Шрифт:
Интервал:
Закладка:
В царстве живых меня выпорол отец. Вожжами, между прочим.
К ложу я дошел своими ногами. Ну как дошел? Большей частью ноги волочились по земле, а я кулем висел на плечах Делиада и Алкимена. Те несли молча, сопели, хмурились. Я был признателен им за сочувствие, а за молчание – втройне. Представляю, что они могли бы сейчас сказать!
Делиад остался рядом: вдруг я воды попрошу? Алкимен сбегал за оливковым маслом. Натер мне спину, разукрашенную папой. Когда он еще только предложил масло в качестве лекарства, я подумал, что это одна из его шуточек. Отказался бы, да сил не осталось. Нет, не шуточка: полегчало. Похоже, Алкимен знал толк в этих делах.
Бережный, можно сказать, нежный Алкимен. Тихий Делиад. Вот что мне запомнится из этого сумасшедшего дня. Спина пройдет, а чудо останется.
Кажется, я задремал. Снилась львица. Она меня съела, я был рад. Честное слово, лучше чем так. Потом я ее съел, львицу. Потом Сфено прилетела, крыльями хлопнула. Потом радуга. Потом папа пришел.
И я сразу проснулся. А кто бы не проснулся?
– Кыш отсюда! – велел папа братьям.
В смысле, сыновьям.
Мы остались наедине. С папой был раб, он поставил для папы складной дифрос – табурет с сиденьем из перекрещенных ремней и ножками в виде львиных лап. Когда раб ушел, а папа сел, я обрадовался. Смотреть на ремни было больно. На львиные лапы – тоже. Отвернуться?
Папа обидится.
– Что ты понял? – спросил он.
– Сбегать из дома нельзя, – ответил я.
– Что важнее: сбегать – или из дома?
Я вздохнул:
– Из дома.
– Где твой дом?
– Здесь.
– Что еще ты понял?
– Больно, когда лупят. Очень.
Делиад тихий, Алкимен бережный. А я честный.
– Что еще?
– Ты бил меня как родного, – сказал я.
– Уже лучше. Теперь мы можем поговорить. Как?
– Как отец с сыном? – предположил я.
– Как мужчина с мужчиной. Это значит: начистоту. Я знаю, почему ты сбежал.
– Не знаешь, – возразил я. – Не можешь знать.
– Липа, – Главк был серьезен. Лишь в уголках глаз собрались лукавые морщинки. – Старая липа на заднем дворе. Тебя видели на ветке.
– Кто?
– Раб-прибиральщик. Дальше: щель. Щель между крышей и стеной гинекея. Я все собираюсь ее заделать. Теперь заделаю, не сомневайся. Наглухо! Дальше: мать. Твоя мать наговорила лишнего.

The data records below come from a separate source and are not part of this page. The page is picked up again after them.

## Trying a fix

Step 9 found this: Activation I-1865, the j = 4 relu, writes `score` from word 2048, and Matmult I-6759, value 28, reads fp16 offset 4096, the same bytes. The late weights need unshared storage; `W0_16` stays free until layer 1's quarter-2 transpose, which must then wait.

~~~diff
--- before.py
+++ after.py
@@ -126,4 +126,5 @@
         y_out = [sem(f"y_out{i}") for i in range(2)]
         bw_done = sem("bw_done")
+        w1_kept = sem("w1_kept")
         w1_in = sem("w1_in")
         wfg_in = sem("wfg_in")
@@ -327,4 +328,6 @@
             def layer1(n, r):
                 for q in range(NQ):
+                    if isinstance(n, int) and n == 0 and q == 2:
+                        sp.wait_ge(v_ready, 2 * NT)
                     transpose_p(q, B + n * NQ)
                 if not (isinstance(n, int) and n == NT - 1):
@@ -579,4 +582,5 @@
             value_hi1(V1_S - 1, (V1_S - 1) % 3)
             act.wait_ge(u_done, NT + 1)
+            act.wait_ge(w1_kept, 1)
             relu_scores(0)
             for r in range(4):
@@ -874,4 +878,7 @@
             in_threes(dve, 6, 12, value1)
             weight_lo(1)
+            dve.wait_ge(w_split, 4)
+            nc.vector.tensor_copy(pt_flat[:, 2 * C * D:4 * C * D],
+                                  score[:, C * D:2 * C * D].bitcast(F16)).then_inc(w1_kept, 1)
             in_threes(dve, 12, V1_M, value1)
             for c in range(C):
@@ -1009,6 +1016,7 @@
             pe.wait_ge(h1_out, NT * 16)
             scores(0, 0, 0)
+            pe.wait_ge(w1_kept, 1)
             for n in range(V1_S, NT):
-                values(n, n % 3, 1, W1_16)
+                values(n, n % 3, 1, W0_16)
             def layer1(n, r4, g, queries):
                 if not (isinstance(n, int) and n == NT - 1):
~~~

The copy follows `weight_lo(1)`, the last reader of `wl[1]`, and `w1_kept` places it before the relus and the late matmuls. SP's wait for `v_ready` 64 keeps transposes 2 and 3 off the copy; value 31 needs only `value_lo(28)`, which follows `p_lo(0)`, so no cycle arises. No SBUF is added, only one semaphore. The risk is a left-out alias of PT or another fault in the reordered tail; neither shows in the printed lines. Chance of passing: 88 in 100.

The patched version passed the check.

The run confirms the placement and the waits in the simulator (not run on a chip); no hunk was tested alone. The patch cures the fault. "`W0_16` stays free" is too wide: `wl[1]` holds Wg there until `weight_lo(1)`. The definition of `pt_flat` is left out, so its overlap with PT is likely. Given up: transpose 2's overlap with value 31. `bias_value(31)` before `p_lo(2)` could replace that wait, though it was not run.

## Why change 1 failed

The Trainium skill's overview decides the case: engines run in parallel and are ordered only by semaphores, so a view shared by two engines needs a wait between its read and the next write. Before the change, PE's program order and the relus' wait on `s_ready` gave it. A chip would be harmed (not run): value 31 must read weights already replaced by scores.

– Она призналась? – ахнул я. – Тебе?
– Аглая призналась. Мне даже не пришлось грозить ей. Едва узнала, что ты пропал… Ей еще тогда показалось, что она видит твои наглые, твои блестящие глазенки. Щель, если ты забыл, открыта с обеих сторон. Аглая заподозрила, что ты там, но было поздно. Говорит, приметила тебя, когда ты уже слезал на землю. Если бы раньше, и сама молчала бы, и госпоже намекнула… Ты знаешь, что было с матерью, когда выяснилось, что ты удрал?

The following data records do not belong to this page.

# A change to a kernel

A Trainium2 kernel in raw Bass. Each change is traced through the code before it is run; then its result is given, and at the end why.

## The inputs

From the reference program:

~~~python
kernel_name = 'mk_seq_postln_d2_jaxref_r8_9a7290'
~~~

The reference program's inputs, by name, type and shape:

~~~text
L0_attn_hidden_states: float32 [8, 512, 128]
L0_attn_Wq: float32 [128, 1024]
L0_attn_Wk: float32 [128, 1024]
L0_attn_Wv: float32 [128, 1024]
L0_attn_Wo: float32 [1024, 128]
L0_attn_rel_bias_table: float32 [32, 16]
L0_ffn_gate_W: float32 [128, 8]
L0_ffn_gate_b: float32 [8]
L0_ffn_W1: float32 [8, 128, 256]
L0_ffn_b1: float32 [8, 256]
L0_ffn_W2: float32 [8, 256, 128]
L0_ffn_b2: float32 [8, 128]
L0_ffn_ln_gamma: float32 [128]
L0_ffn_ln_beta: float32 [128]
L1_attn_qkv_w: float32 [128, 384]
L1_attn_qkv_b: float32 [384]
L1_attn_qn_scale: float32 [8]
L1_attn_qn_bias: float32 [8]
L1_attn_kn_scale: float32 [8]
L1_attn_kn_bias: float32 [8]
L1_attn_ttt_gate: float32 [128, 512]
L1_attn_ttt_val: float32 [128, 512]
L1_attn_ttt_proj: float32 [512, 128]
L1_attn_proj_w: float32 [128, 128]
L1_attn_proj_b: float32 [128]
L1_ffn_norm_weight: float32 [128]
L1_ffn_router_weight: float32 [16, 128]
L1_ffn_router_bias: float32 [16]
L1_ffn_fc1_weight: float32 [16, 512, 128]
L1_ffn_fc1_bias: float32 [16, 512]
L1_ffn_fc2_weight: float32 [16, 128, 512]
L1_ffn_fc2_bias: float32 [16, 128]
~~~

– Что? – бросил я со злостью, которой сам не ожидал. – Обрадовалась?
– Кинулась за ворота. Босиком, простоволосая. Искать тебя, дурака. Прощения просить. Когда ее схватили, билась в истерии[71]. Женщины, они такие. Им на слово верить нельзя. На словах они тебя убить готовы, а на деле за тебя кого хочешь убьют. И наоборот…
Папа вздохнул:
– Учись, сынок, понимать женщин. Дело бесполезное, все равно что сажать оливы на море. Но развивает терпеливость. Все равно ведь не научишься…

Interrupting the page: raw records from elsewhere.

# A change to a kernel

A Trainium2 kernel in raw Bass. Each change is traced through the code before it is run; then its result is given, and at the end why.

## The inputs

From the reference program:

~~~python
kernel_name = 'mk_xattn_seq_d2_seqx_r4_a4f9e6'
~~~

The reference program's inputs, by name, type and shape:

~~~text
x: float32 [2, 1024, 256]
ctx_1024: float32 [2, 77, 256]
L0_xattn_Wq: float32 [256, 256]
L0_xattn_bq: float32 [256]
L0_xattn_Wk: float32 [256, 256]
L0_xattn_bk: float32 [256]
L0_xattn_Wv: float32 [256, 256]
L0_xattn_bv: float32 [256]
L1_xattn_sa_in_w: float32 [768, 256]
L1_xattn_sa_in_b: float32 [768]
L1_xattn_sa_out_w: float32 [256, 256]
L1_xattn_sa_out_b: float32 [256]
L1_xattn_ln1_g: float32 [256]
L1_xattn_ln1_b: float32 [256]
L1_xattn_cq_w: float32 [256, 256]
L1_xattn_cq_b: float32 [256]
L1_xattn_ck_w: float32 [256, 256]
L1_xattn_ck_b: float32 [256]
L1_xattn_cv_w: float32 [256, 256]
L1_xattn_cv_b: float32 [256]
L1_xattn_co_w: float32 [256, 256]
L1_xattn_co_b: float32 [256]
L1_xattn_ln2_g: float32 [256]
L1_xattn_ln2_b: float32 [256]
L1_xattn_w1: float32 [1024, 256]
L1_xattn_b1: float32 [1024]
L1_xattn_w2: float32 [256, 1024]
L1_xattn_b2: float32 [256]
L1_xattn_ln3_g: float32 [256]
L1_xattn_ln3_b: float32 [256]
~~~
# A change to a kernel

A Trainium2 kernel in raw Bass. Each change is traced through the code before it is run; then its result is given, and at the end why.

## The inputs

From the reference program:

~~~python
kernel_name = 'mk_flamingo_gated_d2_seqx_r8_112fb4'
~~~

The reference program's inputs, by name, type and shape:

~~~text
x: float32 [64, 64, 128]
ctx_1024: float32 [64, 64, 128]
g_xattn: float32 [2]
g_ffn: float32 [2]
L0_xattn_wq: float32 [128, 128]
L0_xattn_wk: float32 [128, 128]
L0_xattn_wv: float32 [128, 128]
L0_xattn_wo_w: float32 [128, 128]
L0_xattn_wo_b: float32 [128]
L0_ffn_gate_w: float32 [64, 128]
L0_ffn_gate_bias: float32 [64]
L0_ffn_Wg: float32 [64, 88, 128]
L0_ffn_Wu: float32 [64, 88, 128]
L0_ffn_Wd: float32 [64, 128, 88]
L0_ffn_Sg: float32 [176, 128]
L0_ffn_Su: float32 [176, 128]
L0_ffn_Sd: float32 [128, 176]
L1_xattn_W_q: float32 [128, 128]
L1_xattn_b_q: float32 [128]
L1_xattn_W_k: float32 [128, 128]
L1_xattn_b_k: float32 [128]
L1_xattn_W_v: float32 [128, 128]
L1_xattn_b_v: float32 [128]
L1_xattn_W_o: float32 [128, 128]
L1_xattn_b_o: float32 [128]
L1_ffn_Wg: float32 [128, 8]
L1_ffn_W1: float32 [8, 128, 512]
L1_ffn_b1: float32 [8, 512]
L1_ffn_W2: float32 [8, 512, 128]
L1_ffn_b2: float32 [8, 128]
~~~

– Кто меня принес? – спросил я.
Он все понял. Все-все, клянусь.
– Не знаю.
– Врешь!
– Сынок, я сейчас не поленюсь, схожу за вожжами. С отцом так не говорят, а с правителем – тем более. Правда, не знаю.
– Как такое может быть?
– Очень просто. В те дни Эфирой правил Сизиф, мой отец. Помнишь дедушку? Он похож на человека, который будет советоваться с сыном? С кем угодно?! Тебя принесли ночью. Мужчина и женщина, оба закутанные в плащи. Женщина высокая, мужчина не очень. Я их не видел, мне привратник рассказал. Спросили Сизифа Эфирского, привратник доложил. Твой дед вышел. Мужчина что-то сказал ему, привратник не расслышал, что именно. Твой дед пригласил их в дом, они отказались. Привратника выгнали за ворота. В дом твой дед вернулся с тобой на руках. Мужчина с женщиной ушли. Вроде бы на юг, точно не скажу.
– Ушли?!
– Не улетели. Не расточились. Не обернулись птицами. Ушли своими ногами, за это поручусь. Ты огорчен? Твой дед разбудил меня. Сказал: вот твой четвертый сын. Мама узнала утром, ночью за тобой смотрела Аглая. Боялась, что ты будешь вопить как резаный. Нет, ты проспал до утра. Ты вообще рос спокойным ребенком.
Я увидел это воочию. Мужчина и женщина. Женщина высокая, мужчина не очень. Сверток на руках. Ночь на подходе. Разговор с дедушкой. Кто же это был, если Сизиф Эфирский после краткой беседы с незнакомцами принес чужого ребенка домой? Нарек внуком?!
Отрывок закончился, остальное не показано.